Comment 9 for bug 1765998

Revision history for this message
Stéphane Lesimple (speed47) wrote :

I see, thanks for the info.

I'll report my findings so far here, in case it turns out useful to some future person landing on this bug later:

The call trace of the deadlocked btrfs-cleaner kthread is as follows.
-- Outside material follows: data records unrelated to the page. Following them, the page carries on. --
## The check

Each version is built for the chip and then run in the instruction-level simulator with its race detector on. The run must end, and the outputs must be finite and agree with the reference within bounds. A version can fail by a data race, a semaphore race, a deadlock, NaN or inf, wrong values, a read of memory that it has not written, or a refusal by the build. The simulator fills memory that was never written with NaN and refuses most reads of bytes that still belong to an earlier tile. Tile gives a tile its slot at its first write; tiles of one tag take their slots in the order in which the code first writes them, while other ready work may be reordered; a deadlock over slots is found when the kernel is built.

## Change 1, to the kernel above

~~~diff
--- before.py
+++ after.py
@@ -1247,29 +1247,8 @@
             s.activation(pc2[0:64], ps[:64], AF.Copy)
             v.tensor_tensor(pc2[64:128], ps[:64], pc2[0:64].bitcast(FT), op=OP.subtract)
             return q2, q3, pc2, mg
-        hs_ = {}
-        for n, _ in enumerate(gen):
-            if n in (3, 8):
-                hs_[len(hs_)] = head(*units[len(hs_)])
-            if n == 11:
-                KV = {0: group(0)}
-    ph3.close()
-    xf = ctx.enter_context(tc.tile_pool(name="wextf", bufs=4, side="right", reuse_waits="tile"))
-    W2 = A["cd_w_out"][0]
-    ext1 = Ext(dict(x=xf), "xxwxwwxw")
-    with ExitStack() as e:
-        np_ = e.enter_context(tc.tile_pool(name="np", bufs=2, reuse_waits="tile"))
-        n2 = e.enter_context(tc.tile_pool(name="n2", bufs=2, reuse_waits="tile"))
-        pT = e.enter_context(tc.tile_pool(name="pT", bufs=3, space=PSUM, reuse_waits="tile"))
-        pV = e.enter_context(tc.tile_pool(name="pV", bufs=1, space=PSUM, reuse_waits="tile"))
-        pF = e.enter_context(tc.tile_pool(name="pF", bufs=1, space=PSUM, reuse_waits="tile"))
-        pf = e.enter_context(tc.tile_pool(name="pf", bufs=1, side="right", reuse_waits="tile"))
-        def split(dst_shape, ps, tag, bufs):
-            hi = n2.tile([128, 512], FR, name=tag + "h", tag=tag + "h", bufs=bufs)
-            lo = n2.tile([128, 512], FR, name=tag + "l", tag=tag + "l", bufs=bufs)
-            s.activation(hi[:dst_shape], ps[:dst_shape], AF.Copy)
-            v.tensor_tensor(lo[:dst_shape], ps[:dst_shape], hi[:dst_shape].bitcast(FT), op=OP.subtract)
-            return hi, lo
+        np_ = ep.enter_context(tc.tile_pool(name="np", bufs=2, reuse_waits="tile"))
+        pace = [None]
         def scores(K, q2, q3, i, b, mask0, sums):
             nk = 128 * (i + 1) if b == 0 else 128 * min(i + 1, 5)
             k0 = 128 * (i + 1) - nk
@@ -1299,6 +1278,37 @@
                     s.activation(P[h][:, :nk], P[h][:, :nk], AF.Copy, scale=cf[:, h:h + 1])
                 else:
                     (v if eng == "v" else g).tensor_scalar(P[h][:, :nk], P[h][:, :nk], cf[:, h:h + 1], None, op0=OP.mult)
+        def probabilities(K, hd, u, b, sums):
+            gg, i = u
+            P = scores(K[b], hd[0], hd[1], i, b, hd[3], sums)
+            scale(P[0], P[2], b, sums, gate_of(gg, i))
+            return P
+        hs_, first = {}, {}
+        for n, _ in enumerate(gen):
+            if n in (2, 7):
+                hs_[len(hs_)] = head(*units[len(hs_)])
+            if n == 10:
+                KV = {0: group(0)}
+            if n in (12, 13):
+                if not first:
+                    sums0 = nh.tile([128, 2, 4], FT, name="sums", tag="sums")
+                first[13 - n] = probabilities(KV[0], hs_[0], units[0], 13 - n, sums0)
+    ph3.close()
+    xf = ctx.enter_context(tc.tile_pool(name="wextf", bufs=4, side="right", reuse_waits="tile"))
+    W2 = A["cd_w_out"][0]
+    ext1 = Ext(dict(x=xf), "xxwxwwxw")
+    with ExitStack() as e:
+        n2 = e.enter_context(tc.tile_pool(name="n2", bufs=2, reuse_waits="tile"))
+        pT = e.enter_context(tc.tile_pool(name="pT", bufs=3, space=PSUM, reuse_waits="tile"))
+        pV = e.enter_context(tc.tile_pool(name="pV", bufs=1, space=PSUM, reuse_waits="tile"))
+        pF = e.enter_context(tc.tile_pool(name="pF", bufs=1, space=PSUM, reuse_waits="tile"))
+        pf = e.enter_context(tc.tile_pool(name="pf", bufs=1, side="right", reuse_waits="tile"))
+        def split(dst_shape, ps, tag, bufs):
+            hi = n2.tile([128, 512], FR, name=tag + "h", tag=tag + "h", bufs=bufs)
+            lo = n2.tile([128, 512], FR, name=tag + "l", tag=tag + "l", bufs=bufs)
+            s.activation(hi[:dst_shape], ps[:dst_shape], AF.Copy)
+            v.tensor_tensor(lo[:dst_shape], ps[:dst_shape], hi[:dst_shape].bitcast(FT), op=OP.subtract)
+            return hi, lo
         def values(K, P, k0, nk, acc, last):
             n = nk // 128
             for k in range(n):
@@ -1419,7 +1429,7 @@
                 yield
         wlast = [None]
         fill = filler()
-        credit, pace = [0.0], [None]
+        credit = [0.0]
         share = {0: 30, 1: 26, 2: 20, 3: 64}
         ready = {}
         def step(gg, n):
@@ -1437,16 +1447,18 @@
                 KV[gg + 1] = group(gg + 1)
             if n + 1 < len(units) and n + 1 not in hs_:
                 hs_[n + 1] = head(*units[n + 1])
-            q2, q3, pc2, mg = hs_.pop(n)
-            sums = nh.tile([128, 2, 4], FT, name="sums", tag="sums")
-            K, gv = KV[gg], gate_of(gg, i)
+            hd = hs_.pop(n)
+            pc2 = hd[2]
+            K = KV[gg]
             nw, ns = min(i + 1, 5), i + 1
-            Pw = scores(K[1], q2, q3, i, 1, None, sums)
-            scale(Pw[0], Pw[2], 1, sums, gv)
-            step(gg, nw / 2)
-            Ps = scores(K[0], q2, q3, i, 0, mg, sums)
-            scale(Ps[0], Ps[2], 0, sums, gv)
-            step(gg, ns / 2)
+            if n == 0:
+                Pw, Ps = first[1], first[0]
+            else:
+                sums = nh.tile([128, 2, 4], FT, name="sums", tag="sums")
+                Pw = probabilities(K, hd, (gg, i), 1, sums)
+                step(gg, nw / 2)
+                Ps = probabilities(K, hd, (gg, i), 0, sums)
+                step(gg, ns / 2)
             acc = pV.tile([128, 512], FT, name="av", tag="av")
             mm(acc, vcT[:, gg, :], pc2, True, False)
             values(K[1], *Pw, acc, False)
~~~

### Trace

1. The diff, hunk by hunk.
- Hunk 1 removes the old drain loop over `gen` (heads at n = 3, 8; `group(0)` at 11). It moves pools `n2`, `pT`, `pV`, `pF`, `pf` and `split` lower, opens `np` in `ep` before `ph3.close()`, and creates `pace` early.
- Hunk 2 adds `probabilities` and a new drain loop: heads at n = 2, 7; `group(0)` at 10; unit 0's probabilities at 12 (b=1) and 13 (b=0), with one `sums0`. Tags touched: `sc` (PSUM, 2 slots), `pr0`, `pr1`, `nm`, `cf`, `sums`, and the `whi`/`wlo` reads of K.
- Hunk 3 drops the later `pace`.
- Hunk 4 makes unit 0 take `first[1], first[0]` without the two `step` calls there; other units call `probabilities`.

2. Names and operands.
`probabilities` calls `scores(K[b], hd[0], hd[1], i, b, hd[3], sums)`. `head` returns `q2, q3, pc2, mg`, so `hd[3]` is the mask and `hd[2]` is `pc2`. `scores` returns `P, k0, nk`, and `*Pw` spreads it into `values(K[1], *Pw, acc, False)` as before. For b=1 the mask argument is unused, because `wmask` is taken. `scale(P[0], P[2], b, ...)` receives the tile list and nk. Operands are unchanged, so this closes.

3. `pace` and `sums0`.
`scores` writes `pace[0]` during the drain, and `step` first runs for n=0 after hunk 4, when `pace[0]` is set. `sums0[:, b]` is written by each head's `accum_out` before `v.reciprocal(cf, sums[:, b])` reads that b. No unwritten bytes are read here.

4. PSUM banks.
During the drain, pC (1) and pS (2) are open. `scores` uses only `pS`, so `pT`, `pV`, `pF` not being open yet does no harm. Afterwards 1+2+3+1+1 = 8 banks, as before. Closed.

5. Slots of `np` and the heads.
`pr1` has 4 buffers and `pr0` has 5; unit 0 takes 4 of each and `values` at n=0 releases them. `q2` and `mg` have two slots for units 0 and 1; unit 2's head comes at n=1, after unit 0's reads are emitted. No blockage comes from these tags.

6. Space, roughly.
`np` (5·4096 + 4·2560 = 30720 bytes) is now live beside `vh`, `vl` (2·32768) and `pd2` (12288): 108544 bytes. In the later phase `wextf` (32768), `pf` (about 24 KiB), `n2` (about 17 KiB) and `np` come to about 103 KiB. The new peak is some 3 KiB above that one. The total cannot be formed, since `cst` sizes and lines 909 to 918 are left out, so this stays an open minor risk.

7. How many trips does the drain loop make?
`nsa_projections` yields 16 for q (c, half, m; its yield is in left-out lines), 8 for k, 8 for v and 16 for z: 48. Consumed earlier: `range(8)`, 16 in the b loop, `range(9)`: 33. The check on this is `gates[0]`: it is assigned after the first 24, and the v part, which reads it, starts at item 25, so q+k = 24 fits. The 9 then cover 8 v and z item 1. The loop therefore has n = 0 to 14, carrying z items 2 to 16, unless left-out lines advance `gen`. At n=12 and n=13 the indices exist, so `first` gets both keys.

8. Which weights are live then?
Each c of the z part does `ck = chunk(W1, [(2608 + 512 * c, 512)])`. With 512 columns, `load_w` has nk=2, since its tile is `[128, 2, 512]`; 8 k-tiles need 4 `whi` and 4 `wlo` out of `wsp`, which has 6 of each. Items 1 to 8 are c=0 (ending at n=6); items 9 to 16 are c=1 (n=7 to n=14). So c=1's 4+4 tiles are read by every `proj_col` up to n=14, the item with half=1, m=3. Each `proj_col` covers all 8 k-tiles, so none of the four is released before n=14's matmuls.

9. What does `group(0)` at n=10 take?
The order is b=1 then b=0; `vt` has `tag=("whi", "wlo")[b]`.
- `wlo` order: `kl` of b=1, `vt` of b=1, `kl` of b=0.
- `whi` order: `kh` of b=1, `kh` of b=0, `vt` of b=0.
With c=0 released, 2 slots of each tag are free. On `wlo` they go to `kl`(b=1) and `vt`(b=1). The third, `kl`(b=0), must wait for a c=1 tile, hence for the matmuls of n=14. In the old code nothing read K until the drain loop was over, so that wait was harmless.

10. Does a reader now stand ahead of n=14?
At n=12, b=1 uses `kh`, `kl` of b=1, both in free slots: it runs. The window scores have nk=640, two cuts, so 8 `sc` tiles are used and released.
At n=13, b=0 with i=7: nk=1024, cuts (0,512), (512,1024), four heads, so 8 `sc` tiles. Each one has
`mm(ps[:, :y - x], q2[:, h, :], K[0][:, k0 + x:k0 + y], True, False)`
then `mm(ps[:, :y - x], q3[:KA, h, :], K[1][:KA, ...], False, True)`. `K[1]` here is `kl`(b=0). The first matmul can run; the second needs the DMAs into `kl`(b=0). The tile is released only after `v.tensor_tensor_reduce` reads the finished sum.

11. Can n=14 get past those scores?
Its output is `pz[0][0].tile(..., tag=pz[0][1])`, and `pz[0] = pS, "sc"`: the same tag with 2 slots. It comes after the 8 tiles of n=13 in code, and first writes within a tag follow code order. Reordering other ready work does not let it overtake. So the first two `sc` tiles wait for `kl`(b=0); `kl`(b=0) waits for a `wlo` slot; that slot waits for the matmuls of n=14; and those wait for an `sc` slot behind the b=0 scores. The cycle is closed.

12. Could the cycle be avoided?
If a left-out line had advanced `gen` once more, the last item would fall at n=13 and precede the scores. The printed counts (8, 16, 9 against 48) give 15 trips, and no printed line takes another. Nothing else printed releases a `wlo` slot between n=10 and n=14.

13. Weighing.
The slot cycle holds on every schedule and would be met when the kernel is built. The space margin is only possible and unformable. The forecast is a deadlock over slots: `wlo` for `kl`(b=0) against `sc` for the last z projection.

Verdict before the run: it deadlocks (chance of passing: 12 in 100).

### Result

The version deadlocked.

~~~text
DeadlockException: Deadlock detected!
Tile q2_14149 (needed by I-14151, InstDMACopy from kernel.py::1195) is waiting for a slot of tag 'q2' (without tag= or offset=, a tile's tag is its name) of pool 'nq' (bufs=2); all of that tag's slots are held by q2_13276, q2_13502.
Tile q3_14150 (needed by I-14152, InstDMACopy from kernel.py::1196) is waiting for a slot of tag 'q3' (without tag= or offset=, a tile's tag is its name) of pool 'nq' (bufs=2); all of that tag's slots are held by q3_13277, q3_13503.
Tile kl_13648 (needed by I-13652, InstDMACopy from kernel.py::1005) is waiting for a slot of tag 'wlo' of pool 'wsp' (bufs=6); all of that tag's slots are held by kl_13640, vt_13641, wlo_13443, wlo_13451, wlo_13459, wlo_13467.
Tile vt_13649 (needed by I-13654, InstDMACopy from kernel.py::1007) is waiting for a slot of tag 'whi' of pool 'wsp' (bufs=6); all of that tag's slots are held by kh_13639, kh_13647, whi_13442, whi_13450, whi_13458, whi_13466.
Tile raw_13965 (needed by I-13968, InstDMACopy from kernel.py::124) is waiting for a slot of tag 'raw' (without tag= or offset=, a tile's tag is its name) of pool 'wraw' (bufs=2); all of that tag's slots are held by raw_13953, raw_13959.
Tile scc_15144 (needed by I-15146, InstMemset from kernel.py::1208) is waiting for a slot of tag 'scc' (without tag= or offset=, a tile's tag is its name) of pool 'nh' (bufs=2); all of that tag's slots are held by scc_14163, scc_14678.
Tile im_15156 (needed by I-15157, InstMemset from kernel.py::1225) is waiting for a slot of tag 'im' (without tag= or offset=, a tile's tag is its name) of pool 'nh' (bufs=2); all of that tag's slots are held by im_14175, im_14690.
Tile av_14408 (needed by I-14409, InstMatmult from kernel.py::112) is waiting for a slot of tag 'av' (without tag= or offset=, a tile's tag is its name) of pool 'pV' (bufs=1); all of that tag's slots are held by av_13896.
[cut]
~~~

      Tainted: P OE 4.15.0-45-generic #48-Ubuntu
btrfs-cleaner D 0 7969 2 0x80000000
Call Trace:
 __schedule+0x291/0x8a0
 schedule+0x2c/0x80
 btrfs_tree_read_lock+0xcc/0x120 [btrfs]
 ? wait_woken+0x80/0x80
 find_parent_nodes+0x295/0xe90 [btrfs]
 ? _cond_resched+0x19/0x40
 btrfs_find_all_roots_safe+0xb0/0x120 [btrfs]
 ? btrfs_find_all_roots_safe+0xb0/0x120 [btrfs]
 btrfs_find_all_roots+0x61/0x80 [btrfs]
 btrfs_qgroup_trace_extent_post+0x37/0x60 [btrfs]
[...]

I'm not including the bottom of the call trace because it varies: the common part does start from btrfs_qgroup_trace_extent_post and up however. The caller of btrfs_qgroup_trace_extent_pos can be either
- btrfs_qgroup_trace_extent+0xee/0x110 [btrfs], or
- btrfs_add_delayed_tree_ref+0x1c6/0x1f0 [btrfs], or
- btrfs_add_delayed_data_ref+0x30a/0x340 [btrfs]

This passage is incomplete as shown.